Blake's young children were in his vehicle at the time. The shooting left Blake paralyzed, according to his father. The incident sparks days of protests and violence.

The president toured damaged businesses and met with law enforcement during his Tuesday visit to Kenosha, but didn't meet with Blake's family. Trump claimed on Monday that he wouldn't meet with them because they wanted lawyers invovled.

Unlike the president, who was urged by Wisconsin's Democratic governor not to visit Kenosha, Biden spotlighted that "there’s been overwhelming requests that I do come."

And he touted that "I spent my whole life bringing people together" and said that if he were president, "I’d be bringing people together in the White House right now" to try and ease racial tensions.

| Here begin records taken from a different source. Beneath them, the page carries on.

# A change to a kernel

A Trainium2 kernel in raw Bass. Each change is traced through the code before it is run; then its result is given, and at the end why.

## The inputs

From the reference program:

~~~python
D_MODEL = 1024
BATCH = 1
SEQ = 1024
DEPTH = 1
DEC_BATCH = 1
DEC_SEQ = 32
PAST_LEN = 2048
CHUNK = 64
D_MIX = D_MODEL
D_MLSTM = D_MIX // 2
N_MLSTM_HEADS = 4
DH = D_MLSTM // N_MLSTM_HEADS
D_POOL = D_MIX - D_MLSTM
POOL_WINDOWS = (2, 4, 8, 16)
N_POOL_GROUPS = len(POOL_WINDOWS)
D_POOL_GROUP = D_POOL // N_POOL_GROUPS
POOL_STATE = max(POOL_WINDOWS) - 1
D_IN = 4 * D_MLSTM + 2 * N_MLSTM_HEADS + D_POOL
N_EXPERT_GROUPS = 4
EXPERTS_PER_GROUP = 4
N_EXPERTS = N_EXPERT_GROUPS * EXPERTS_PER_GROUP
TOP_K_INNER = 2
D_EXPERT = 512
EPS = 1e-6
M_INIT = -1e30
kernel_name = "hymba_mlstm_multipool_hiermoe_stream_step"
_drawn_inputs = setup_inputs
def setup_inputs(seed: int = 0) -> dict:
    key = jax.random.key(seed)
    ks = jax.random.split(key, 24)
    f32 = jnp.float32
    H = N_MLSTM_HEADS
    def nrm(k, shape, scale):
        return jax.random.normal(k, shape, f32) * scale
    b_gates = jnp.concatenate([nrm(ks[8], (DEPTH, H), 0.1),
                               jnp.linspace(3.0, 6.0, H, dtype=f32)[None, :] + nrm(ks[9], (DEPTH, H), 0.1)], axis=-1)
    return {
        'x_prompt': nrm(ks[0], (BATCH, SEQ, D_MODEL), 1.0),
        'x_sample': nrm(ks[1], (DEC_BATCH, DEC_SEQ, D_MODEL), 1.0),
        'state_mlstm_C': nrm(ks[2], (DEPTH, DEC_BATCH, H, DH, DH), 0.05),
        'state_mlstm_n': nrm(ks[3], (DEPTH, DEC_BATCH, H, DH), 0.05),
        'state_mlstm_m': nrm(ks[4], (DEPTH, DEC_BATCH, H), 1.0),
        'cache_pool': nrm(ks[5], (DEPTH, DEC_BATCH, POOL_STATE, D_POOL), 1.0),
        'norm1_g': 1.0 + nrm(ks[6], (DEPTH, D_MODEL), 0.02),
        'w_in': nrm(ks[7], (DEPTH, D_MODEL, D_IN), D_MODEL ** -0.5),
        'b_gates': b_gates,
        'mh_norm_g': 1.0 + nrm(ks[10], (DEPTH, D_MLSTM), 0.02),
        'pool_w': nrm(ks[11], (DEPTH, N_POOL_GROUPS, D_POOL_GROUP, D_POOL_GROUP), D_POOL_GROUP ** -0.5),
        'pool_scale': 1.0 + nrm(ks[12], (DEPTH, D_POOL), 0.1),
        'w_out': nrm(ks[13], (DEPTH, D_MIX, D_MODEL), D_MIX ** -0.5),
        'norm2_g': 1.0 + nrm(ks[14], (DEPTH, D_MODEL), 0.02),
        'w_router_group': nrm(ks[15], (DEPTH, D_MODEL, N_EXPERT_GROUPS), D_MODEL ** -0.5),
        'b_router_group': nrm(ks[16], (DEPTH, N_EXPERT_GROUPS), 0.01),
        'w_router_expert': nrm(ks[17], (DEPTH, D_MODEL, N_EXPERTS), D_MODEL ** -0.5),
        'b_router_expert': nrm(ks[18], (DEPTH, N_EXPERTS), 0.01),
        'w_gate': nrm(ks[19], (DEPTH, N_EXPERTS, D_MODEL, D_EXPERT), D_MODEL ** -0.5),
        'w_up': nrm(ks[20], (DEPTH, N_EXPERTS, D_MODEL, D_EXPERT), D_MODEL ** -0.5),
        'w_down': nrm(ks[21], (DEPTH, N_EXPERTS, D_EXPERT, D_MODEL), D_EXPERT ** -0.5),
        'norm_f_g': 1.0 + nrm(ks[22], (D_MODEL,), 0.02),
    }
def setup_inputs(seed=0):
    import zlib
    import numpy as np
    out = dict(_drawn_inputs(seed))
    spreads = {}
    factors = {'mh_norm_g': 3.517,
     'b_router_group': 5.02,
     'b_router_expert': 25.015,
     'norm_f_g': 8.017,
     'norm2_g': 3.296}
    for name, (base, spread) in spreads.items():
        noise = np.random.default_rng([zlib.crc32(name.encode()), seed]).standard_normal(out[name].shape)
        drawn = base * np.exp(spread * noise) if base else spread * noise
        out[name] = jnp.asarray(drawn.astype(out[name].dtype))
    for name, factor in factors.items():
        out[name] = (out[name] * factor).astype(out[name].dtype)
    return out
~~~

Murtaugh, responding, once again spotlighted that Biden didn't "condemn Antifa or call the rioters in our cities what they are: left-wing criminals aligned with the most extreme elements of the Democrat Party."

Asked by reporters how he intends to spend the record-breaking $364.5 million dollars in fundraising he hauled in last month, Biden said, "What I’m having to spend a lot of it on is to counter the lies by the president and his allies.

Biden also noted that he's looking forward to his presidential debates with Trump, which kickoff on Sept. 29.

"I’ve begun to prepare by going over what the president has said, multiple lies he’s told," Biden said. "What I’d love to have is a crawler at the bottom of the screen, a fact checker, when we speak."

And he argued that "I think that would make a great, great, debate if everything both of us said was instantly fact-checked by an agreed to group of people."